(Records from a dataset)
.....
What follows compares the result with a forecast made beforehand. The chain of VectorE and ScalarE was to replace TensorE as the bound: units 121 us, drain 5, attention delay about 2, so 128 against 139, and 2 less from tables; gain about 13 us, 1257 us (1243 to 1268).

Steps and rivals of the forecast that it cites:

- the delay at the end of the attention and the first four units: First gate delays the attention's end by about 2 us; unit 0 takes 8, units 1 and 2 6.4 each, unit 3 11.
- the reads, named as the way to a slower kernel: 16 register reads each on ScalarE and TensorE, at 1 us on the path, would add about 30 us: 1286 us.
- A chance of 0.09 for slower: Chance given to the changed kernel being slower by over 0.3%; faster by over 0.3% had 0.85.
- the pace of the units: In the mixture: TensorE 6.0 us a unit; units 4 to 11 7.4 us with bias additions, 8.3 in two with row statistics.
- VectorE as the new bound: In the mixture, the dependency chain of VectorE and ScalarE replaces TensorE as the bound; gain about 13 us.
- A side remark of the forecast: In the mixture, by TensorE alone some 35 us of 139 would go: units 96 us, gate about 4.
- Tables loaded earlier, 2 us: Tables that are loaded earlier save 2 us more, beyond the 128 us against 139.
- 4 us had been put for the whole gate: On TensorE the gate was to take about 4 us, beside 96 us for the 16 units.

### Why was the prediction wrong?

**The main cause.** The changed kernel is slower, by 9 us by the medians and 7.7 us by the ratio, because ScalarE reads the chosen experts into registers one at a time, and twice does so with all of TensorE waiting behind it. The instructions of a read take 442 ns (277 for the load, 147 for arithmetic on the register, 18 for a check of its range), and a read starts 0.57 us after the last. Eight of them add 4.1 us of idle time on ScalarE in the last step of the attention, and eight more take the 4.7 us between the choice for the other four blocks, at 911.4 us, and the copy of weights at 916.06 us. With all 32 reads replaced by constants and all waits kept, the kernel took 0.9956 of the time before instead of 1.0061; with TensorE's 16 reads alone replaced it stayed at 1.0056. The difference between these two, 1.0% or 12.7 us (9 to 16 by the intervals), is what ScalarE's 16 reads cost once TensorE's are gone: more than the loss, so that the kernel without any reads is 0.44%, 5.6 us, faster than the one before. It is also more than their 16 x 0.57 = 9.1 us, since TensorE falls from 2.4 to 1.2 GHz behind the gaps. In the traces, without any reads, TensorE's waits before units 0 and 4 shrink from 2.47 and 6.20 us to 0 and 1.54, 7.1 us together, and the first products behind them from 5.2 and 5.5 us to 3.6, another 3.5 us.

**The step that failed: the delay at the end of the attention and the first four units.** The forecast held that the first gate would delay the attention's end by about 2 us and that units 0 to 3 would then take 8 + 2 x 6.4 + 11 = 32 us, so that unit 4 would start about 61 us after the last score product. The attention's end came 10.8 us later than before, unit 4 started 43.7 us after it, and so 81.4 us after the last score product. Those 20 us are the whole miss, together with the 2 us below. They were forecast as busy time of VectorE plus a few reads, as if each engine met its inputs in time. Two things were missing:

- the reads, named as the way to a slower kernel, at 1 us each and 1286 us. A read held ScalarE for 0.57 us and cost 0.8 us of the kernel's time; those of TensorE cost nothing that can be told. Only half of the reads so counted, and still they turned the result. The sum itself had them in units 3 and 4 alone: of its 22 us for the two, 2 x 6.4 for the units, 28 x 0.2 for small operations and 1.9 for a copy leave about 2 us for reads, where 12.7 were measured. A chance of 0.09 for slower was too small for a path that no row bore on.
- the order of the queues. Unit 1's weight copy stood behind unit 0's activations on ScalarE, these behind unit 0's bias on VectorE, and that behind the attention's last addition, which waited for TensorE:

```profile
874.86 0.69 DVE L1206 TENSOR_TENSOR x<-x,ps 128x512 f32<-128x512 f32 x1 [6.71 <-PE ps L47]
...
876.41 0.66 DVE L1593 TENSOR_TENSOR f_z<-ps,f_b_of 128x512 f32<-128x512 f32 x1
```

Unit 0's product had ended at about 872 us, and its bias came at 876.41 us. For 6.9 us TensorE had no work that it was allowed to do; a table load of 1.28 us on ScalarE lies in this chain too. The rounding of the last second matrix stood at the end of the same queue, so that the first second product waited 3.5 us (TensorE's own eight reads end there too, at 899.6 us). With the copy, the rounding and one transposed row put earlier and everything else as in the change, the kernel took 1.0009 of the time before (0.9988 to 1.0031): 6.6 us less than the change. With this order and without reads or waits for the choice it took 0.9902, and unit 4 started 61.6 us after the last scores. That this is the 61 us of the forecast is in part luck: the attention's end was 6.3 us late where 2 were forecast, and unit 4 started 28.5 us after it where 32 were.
.....
What this task involves: Write out each entry above exactly as it is written.

Finished task:
What follows compares the result with a forecast made beforehand. The chain of VectorE and ScalarE was to replace TensorE as the bound: units 121 us, drain 5, attention delay about 2, so 128 against 139, and 2 less from tables; gain about 13 us, 1257 us (1243 to 1268).

Steps and rivals of the forecast that it cites:

- the delay at the end of the attention and the first four units: First gate delays the attention's end by about 2 us; unit 0 takes 8, units 1 and 2 6.4 each, unit 3 11.
- the reads, named as the way to a slower kernel: 16 register reads each on ScalarE and TensorE, at 1 us on the path, would add about 30 us: 1286 us.
- A chance of 0.09 for slower: Chance given to the changed kernel being slower by over 0.3%; faster by over 0.3% had 0.85.
- the pace of the units: In the mixture: TensorE 6.0 us a unit; units 4 to 11 7.4 us with bias additions, 8.3 in two with row statistics.
- VectorE as the new bound: In the mixture, the dependency chain of VectorE and ScalarE replaces TensorE as the bound; gain about 13 us.
- A side remark of the forecast: In the mixture, by TensorE alone some 35 us of 139 would go: units 96 us, gate about 4.
- Tables loaded earlier, 2 us: Tables that are loaded earlier save 2 us more, beyond the 128 us against 139.
- 4 us had been put for the whole gate: On TensorE the gate was to take about 4 us, beside 96 us for the 16 units.

### Why was the prediction wrong?

**The main cause.** The changed kernel is slower, by 9 us by the medians and 7.7 us by the ratio, because ScalarE reads the chosen experts into registers one at a time, and twice does so with all of TensorE waiting behind it. The instructions of a read take 442 ns (277 for the load, 147 for arithmetic on the register, 18 for a check of its range), and a read starts 0.57 us after the last. Eight of them add 4.1 us of idle time on ScalarE in the last step of the attention, and eight more take the 4.7 us between the choice for the other four blocks, at 911.4 us, and the copy of weights at 916.06 us. With all 32 reads replaced by constants and all waits kept, the kernel took 0.9956 of the time before instead of 1.0061; with TensorE's 16 reads alone replaced it stayed at 1.0056. The difference between these two, 1.0% or 12.7 us (9 to 16 by the intervals), is what ScalarE's 16 reads cost once TensorE's are gone: more than the loss, so that the kernel without any reads is 0.44%, 5.6 us, faster than the one before. It is also more than their 16 x 0.57 = 9.1 us, since TensorE falls from 2.4 to 1.2 GHz behind the gaps. In the traces, without any reads, TensorE's waits before units 0 and 4 shrink from 2.47 and 6.20 us to 0 and 1.54, 7.1 us together, and the first products behind them from 5.2 and 5.5 us to 3.6, another 3.5 us.

**The step that failed: the delay at the end of the attention and the first four units.** The forecast held that the first gate would delay the attention's end by about 2 us and that units 0 to 3 would then take 8 + 2 x 6.4 + 11 = 32 us, so that unit 4 would start about 61 us after the last score product. The attention's end came 10.8 us later than before, unit 4 started 43.7 us after it, and so 81.4 us after the last score product. Those 20 us are the whole miss, together with the 2 us below. They were forecast as busy time of VectorE plus a few reads, as if each engine met its inputs in time. Two things were missing:

- the reads, named as the way to a slower kernel, at 1 us each and 1286 us. A read held ScalarE for 0.57 us and cost 0.8 us of the kernel's time; those of TensorE cost nothing that can be told. Only half of the reads so counted, and still they turned the result. The sum itself had them in units 3 and 4 alone: of its 22 us for the two, 2 x 6.4 for the units, 28 x 0.2 for small operations and 1.9 for a copy leave about 2 us for reads, where 12.7 were measured. A chance of 0.09 for slower was too small for a path that no row bore on.
- the order of the queues. Unit 1's weight copy stood behind unit 0's activations on ScalarE, these behind unit 0's bias on VectorE, and that behind the attention's last addition, which waited for TensorE:

```profile
874.86 0.69 DVE L1206 TENSOR_TENSOR x<-x,ps 128x512 f32<-128x512 f32 x1 [6.71 <-PE ps L47]
...
876.41 0.66 DVE L1593 TENSOR_TENSOR f_z<-ps,f_b_of 128x512 f32<-128x512 f32 x1
```

Unit 0's product had ended at about 872 us, and its bias came at 876.41 us. For 6.9 us TensorE had no work that it was allowed to do; a table load of 1.28 us on ScalarE lies in this chain too. The rounding of the last second matrix stood at the end of the same queue, so that the first second product waited 3.5 us (TensorE's own eight reads end there too, at 899.6 us). With the copy, the rounding and one transposed row put earlier and everything else as in the change, the kernel took 1.0009 of the time before (0.9988 to 1.0031): 6.6 us less than the change. With this order and without reads or waits for the choice it took 0.9902, and unit 4 started 61.6 us after the last scores. That this is the 61 us of the forecast is in part luck: the attention's end was 6.3 us late where 2 were forecast, and unit 4 started 28.5 us after it where 32 were.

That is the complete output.